No on-campus students are entitled to reimbursements.

Miller said the DOJ felt obligated to investigate these practices taking place within state borders after being tipped off to "boiler-room tactics."

"It's a concept that we've seen in the consumer area from time to time," Miller said during the press conference. "It's a whole group of people making phone calls with a lot of pressure to make sales, or in this case, sign up students (with) increasingly lax requirements in terms of how you make those sales, including making representations that weren't true.

"We were concerned that students were making these kinds of decisions based on this kind of marketing plan."

Miller added that Bridgepoint/Ashford deployed "lead generators." Third-party companies contacted prospective students under false pretenses, later selling the students' information to for-profit institutions.

"We've discovered over time they are increasingly deceptive in terms of how they market to students and how they get the student's name..." Miller said, adding the lead generators made "fraudulent representations" to obtain information. "Typically they will sell to three or four or five for-profit institutions these names and those colleges rush to make the first call to that student.
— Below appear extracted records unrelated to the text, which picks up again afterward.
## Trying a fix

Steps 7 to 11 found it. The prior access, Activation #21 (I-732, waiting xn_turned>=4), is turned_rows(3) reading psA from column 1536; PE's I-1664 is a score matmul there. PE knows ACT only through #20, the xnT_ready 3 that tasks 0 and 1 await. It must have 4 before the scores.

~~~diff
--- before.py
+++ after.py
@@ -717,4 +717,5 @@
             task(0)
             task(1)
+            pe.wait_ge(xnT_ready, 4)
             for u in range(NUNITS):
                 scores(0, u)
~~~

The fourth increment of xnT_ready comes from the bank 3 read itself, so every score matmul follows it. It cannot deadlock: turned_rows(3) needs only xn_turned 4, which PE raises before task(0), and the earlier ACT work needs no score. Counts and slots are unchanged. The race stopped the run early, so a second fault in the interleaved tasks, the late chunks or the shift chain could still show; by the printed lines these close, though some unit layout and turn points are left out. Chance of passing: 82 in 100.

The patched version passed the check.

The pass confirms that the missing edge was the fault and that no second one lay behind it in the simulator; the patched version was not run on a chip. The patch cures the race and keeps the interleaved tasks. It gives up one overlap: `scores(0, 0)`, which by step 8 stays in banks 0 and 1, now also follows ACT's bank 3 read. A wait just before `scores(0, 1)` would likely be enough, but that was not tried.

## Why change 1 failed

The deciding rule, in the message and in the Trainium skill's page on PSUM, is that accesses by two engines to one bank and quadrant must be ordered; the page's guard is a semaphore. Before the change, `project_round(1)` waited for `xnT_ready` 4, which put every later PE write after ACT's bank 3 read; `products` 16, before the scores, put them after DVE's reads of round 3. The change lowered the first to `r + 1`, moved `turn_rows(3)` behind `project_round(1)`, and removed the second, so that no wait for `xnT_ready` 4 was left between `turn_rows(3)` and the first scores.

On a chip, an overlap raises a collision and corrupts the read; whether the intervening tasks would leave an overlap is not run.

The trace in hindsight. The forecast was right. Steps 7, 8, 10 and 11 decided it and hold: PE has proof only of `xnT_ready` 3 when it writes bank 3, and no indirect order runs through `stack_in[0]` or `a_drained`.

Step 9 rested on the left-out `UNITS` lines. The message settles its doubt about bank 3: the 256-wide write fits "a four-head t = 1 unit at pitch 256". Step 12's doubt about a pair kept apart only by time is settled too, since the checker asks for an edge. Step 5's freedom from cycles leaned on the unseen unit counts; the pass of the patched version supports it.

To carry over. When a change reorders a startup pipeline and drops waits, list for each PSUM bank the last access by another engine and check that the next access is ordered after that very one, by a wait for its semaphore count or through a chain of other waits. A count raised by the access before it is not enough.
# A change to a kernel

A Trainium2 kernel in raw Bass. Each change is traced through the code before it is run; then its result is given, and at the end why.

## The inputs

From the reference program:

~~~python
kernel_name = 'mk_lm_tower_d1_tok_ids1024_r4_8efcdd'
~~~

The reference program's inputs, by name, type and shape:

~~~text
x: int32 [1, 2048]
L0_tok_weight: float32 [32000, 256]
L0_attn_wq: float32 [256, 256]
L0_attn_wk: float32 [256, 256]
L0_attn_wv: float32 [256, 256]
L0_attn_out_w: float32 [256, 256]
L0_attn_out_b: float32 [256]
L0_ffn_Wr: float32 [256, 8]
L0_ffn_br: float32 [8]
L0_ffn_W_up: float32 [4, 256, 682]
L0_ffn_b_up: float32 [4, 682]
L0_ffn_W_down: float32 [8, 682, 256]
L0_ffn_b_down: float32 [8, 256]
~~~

We were concerned about this environment, how it affected students in Iowa and students across the country. We felt some responsibility for our other states, of course."

Other university problems stemmed from a misrepresentation that online education-degree seekers would receive proper teaching licensure. Miller said those were misleading claims to college recruits.
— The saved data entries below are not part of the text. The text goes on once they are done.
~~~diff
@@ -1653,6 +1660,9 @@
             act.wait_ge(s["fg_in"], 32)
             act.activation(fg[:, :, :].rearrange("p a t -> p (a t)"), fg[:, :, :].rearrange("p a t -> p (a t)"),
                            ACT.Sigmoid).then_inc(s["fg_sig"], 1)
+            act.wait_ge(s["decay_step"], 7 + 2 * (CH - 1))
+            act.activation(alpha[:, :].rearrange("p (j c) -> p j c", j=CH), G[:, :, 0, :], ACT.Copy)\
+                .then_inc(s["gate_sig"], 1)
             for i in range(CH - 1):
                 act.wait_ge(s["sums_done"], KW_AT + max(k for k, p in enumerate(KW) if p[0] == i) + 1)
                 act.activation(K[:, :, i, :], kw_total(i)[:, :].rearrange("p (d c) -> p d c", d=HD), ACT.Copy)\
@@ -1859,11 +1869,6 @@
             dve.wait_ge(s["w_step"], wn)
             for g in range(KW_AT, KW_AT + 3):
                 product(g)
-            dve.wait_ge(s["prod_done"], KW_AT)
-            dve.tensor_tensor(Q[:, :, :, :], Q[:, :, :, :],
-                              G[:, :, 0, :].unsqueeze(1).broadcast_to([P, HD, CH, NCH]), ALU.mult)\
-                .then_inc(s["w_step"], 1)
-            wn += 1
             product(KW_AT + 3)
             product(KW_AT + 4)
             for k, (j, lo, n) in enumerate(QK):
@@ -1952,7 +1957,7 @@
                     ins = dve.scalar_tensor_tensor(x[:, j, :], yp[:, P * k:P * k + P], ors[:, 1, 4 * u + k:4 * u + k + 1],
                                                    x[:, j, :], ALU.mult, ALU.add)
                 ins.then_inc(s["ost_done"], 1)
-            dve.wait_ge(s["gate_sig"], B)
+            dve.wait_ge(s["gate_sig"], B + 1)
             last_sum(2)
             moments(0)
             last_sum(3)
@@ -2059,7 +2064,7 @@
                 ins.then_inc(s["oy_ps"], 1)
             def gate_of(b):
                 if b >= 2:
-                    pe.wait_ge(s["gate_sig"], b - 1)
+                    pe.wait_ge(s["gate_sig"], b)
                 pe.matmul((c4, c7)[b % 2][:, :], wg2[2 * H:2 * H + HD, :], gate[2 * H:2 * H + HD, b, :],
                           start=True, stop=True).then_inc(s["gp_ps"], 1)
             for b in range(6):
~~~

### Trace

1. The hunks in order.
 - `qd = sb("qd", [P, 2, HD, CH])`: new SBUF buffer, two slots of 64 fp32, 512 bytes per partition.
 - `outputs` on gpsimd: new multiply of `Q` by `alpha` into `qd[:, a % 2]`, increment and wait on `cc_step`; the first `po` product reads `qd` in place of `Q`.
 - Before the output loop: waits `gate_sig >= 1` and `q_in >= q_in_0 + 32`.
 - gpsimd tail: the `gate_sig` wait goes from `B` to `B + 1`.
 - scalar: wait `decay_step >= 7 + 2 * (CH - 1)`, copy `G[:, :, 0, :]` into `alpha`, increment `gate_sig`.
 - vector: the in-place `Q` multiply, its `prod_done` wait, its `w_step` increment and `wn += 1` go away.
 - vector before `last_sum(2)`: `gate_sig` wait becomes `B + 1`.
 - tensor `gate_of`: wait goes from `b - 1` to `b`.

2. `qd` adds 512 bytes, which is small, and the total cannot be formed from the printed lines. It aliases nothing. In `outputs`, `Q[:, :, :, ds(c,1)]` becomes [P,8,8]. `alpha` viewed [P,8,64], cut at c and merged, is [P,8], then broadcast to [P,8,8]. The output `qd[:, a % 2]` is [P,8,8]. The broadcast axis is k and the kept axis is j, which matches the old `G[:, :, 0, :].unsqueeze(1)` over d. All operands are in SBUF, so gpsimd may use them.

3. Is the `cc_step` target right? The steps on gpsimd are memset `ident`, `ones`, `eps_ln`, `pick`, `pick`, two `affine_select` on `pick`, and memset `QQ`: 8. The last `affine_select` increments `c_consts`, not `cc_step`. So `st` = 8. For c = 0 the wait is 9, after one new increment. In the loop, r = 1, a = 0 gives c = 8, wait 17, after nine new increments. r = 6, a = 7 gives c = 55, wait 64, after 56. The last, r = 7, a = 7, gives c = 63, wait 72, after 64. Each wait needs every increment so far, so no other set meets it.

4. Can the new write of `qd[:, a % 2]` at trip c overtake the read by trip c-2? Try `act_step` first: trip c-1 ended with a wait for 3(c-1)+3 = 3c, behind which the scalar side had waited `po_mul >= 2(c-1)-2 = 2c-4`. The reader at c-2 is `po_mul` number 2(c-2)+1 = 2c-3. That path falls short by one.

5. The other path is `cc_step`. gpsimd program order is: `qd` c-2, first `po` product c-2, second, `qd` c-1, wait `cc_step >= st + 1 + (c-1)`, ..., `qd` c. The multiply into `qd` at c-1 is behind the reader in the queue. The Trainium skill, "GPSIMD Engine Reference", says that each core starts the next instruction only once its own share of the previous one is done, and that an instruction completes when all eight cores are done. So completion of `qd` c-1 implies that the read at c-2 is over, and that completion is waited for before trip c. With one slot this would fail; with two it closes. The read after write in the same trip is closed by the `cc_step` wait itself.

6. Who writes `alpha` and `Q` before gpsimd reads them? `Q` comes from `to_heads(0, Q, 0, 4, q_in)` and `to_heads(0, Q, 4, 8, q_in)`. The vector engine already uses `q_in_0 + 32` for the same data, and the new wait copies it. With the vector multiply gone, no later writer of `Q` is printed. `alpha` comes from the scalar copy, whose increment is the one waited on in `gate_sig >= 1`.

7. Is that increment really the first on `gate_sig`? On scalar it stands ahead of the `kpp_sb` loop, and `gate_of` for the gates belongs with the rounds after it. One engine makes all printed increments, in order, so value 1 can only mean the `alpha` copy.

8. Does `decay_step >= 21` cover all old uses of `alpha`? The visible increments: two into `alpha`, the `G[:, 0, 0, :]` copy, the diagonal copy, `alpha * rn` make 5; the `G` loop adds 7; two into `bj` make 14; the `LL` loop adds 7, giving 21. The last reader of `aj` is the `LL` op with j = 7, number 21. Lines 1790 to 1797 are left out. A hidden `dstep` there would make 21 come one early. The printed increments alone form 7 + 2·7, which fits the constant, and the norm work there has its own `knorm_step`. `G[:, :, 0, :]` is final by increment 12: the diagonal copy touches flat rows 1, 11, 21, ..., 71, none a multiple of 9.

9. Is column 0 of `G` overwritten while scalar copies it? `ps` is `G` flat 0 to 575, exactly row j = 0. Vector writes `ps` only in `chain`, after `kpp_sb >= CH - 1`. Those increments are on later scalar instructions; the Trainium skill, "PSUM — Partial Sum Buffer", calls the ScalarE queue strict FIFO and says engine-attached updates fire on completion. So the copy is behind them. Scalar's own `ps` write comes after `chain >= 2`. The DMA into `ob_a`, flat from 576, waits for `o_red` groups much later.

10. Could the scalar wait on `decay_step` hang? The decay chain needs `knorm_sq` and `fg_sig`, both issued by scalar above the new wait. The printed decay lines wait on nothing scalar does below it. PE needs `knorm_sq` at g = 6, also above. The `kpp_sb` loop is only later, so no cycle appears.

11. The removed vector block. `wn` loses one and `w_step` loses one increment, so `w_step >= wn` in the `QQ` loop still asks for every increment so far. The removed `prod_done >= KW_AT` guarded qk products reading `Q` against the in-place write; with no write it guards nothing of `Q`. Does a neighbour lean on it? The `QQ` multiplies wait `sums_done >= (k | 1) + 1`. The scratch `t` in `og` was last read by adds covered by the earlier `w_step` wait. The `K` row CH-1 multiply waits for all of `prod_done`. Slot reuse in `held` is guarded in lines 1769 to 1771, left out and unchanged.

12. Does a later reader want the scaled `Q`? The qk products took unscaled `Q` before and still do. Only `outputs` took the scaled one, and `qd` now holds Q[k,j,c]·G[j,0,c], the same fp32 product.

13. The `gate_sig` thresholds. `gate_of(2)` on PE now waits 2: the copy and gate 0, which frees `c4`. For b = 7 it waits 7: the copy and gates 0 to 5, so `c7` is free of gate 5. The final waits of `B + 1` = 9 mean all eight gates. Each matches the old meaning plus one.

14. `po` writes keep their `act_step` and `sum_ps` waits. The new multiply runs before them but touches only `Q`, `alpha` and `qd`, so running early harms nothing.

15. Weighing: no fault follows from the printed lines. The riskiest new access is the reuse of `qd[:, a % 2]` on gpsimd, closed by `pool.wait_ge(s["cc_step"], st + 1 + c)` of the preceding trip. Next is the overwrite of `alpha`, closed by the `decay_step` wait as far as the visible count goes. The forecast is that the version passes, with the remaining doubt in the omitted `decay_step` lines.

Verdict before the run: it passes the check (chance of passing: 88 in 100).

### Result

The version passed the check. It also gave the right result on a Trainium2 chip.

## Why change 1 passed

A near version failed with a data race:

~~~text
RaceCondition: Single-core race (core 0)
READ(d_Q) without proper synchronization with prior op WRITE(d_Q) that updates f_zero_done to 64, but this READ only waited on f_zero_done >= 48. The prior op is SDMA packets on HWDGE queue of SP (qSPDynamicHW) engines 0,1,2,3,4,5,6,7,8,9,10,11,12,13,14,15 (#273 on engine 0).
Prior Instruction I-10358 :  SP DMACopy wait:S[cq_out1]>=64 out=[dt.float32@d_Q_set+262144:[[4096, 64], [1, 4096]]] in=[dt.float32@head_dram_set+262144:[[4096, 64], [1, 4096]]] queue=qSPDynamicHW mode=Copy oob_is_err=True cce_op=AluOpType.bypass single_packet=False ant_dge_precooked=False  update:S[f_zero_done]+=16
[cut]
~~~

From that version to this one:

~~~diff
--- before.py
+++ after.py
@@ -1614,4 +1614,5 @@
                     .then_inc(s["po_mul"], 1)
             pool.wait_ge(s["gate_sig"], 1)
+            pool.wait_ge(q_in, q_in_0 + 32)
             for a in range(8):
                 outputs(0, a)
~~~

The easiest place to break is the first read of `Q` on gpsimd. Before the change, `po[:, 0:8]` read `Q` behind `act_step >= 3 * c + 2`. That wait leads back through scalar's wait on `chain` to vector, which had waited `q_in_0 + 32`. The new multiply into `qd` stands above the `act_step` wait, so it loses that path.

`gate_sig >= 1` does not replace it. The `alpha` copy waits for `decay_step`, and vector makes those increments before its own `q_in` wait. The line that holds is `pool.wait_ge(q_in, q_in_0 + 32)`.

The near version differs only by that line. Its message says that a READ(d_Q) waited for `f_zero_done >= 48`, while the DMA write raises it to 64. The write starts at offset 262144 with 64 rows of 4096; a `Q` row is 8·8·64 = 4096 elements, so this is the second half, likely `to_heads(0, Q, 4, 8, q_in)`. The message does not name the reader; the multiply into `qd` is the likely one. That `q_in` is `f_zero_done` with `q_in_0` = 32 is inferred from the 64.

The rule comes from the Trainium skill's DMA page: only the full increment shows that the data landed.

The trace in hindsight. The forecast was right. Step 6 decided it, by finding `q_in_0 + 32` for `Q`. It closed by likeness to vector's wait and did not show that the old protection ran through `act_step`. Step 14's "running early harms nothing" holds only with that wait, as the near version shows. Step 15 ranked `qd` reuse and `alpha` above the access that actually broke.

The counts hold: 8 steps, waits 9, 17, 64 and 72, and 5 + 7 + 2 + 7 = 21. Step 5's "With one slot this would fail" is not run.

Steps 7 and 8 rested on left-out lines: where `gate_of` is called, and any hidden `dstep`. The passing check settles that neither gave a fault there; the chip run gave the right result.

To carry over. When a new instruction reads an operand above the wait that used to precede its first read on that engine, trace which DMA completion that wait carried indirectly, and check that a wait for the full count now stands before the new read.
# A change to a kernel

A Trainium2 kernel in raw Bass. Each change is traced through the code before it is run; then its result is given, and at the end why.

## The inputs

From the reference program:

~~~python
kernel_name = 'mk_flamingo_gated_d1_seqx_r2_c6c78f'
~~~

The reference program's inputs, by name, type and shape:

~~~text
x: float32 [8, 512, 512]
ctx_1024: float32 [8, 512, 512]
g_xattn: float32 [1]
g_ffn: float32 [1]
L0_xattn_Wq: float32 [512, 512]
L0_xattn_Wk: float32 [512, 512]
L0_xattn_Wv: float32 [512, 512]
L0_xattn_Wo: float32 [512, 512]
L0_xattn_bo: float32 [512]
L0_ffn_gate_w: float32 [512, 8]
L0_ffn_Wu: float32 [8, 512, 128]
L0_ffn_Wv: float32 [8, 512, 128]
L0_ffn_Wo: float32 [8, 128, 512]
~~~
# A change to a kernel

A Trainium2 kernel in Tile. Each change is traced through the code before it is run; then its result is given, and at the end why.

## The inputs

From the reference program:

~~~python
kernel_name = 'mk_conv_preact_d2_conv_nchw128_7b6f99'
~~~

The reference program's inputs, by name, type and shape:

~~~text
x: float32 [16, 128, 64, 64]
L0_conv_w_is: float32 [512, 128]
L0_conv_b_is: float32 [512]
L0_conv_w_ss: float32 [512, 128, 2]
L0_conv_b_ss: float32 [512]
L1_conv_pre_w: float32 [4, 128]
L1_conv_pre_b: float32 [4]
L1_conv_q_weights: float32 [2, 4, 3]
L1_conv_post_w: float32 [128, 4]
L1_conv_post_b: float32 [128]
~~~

"It's nationally implied that if you go to a college for four years, or the equivalent of four years, for a for-profit online college," he said, "and if you majored in elementary or secondary education, you'd be able to... teach in Iowa or any other state. But, of course, they don't have practice teaching (via the online courses). People go through the four years and have to take additional work to be able to get a license."
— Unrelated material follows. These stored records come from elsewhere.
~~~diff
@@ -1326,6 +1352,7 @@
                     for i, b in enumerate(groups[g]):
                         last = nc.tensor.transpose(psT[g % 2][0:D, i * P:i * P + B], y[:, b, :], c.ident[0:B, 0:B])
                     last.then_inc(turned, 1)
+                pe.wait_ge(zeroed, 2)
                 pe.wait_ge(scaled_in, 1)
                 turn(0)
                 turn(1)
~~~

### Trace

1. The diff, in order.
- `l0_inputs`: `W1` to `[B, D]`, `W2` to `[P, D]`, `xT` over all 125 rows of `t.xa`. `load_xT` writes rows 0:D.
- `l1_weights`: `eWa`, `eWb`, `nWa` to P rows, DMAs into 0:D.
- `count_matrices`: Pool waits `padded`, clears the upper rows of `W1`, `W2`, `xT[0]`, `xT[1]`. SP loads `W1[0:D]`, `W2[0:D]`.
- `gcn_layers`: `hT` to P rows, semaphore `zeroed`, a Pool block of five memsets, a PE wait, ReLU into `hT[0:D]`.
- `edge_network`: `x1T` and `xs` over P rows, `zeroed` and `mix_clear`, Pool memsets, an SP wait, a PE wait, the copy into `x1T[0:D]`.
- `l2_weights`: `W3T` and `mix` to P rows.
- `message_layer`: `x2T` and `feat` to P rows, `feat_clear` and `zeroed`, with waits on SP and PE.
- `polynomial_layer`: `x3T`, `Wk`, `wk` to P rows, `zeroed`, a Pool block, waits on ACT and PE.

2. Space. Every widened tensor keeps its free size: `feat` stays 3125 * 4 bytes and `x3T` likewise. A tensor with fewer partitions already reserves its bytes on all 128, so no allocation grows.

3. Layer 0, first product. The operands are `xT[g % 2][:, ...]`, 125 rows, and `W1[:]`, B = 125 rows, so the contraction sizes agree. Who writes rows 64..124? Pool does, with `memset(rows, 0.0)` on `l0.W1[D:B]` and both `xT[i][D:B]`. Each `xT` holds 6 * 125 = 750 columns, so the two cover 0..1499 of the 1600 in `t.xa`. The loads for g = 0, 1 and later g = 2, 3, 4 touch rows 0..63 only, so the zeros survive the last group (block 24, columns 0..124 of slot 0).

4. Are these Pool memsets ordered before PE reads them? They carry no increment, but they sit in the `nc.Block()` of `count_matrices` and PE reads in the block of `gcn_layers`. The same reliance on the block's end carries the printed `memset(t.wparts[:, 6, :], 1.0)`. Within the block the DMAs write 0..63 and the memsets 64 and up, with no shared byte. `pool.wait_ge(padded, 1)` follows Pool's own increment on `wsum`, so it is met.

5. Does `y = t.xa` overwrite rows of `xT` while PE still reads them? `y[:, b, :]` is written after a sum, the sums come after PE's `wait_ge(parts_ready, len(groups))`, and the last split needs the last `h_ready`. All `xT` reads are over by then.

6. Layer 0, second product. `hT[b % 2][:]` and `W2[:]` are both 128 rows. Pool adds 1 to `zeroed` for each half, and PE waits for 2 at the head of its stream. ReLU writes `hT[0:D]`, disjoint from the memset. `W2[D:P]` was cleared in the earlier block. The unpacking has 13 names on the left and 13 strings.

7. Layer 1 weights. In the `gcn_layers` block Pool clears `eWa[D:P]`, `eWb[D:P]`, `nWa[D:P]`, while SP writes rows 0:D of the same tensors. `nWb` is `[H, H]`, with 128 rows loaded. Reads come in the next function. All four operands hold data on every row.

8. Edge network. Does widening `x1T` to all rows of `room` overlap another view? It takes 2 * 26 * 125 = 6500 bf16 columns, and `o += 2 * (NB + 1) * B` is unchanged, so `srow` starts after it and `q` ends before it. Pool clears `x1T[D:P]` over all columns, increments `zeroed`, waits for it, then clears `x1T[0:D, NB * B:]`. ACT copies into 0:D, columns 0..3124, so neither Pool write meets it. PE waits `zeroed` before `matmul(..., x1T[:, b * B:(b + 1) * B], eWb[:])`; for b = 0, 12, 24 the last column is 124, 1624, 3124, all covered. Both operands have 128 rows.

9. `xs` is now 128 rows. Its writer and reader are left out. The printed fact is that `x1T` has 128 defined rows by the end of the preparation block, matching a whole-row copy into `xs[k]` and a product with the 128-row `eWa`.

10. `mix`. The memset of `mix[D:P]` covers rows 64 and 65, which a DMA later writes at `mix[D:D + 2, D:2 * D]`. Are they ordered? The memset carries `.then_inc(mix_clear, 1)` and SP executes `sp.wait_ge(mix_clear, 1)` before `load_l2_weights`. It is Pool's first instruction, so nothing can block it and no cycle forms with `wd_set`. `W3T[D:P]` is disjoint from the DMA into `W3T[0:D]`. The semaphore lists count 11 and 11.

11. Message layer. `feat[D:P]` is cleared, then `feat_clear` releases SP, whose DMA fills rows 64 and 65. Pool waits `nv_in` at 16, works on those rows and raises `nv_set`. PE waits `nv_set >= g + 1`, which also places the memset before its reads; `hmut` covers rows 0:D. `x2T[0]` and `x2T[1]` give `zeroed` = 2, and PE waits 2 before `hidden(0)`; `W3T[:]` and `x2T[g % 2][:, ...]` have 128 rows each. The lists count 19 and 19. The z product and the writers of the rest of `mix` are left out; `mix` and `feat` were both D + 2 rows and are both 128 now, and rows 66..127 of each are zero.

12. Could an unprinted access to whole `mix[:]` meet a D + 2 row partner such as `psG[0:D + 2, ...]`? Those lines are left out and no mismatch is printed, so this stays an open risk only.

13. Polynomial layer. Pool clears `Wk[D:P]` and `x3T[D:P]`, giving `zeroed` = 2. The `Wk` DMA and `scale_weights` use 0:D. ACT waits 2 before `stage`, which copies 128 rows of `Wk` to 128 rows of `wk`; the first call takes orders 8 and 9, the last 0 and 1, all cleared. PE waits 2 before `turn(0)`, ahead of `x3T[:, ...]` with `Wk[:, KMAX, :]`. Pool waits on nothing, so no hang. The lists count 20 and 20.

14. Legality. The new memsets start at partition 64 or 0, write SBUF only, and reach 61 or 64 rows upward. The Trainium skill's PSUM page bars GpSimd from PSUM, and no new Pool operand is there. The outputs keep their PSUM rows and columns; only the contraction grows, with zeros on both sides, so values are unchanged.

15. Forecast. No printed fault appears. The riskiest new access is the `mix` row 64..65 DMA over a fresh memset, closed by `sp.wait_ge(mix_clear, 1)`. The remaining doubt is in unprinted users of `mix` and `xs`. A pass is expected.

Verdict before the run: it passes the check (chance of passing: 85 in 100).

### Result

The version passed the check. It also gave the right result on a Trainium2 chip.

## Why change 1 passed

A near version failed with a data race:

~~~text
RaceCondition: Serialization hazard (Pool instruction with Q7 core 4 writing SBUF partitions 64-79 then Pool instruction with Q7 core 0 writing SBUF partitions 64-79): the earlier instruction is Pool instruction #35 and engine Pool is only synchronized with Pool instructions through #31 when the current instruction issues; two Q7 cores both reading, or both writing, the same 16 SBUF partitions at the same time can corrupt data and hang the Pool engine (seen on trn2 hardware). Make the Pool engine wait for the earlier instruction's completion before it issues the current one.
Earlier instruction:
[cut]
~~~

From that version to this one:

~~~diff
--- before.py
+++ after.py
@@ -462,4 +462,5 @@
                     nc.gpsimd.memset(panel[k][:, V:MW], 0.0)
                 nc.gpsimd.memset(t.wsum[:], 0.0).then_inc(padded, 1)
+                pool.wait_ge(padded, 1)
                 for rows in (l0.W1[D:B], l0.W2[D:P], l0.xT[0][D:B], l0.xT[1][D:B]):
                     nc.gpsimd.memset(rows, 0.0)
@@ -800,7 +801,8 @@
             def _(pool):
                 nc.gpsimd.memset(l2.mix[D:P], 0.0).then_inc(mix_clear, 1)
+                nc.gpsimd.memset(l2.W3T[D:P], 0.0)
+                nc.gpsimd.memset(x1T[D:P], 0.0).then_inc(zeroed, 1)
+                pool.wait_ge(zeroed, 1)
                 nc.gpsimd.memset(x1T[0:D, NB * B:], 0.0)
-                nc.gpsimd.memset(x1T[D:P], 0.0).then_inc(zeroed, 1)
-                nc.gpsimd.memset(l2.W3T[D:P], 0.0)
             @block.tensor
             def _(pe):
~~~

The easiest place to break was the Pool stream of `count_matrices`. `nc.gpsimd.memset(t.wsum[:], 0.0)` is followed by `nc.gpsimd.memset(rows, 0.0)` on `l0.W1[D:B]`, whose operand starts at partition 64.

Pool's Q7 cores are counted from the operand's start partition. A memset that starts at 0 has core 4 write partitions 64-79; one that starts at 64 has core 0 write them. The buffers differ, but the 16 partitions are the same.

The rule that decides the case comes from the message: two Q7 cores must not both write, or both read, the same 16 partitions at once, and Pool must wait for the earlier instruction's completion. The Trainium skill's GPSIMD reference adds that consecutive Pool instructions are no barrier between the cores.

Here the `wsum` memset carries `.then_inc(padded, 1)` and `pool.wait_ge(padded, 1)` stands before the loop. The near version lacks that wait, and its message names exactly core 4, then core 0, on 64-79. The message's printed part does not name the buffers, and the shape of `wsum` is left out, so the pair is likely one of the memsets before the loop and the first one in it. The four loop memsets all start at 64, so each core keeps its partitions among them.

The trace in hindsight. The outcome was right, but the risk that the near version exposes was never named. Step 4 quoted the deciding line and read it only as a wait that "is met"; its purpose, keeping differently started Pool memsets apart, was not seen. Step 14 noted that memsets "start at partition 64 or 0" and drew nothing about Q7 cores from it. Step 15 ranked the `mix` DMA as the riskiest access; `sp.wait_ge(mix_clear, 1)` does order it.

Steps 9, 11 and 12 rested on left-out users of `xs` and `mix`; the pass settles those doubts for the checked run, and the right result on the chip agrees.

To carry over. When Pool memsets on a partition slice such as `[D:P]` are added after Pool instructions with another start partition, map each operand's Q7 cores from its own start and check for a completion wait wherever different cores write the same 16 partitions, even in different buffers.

The DOJ also found that Ashford enrolled online students who weren't qualified for post-secondary education. Part of the settlement incentivizes the school to enroll eligible students.

To ensure Bridgepoint/Ashford comply with terms of the AVC, Thomas J. Perrelli, former U.S. Associate Attorney General for President Obama, has been appointed "settlement administrator." Perrelli will work independent of the DOJ and the university to make sure the company complies with settlement terms. He is required to submit annual reports to the DOJ for three years.

Bridgepoint/Ashford issued a statement Friday afternoon, denying the allegations but accepting settlement terms:

"Bridgepoint Education and Ashford University expressly deny wrongdoing or liability of any kind, and have agreed to enter into this Assurance solely for the purpose of settlement and to resolve all issues raised regarding the Attorney General’s inquiry," read a Bridgepoint/Ashford press release. "Specifically, Ashford denies ever using 'unfair or high-pressure sales tactics, including emotionally charged appeals to persuade prospective students to make uninformed decisions to enroll' or ever 'making false or misleading statements to prospective students in order to convince them to enroll.' Furthermore, for the past four years, Ashford student satisfaction surveys have shown that 93 percent of those students surveyed would recommend Ashford University to a friend or family member..."

Miller told the press that the institution has made positive changes since his investigation was initiated.

"I will say that we've noticed over time that there's been changes in the conduct in the university and the corporation," he said, "that some of the things we were most concerned about have been improved considerably. But that's not good enough."

Miller credited U.S. Sen. Tom Harkin, D-Iowa, with "leading the charge" on for-profit college issues. Harkin, in turn, issued a statement praising Miller's efforts along with the departments.

"I welcome today's news on behalf of Iowa's students and applaud Attorney General Miller for undertaking this investigation," Harkin said.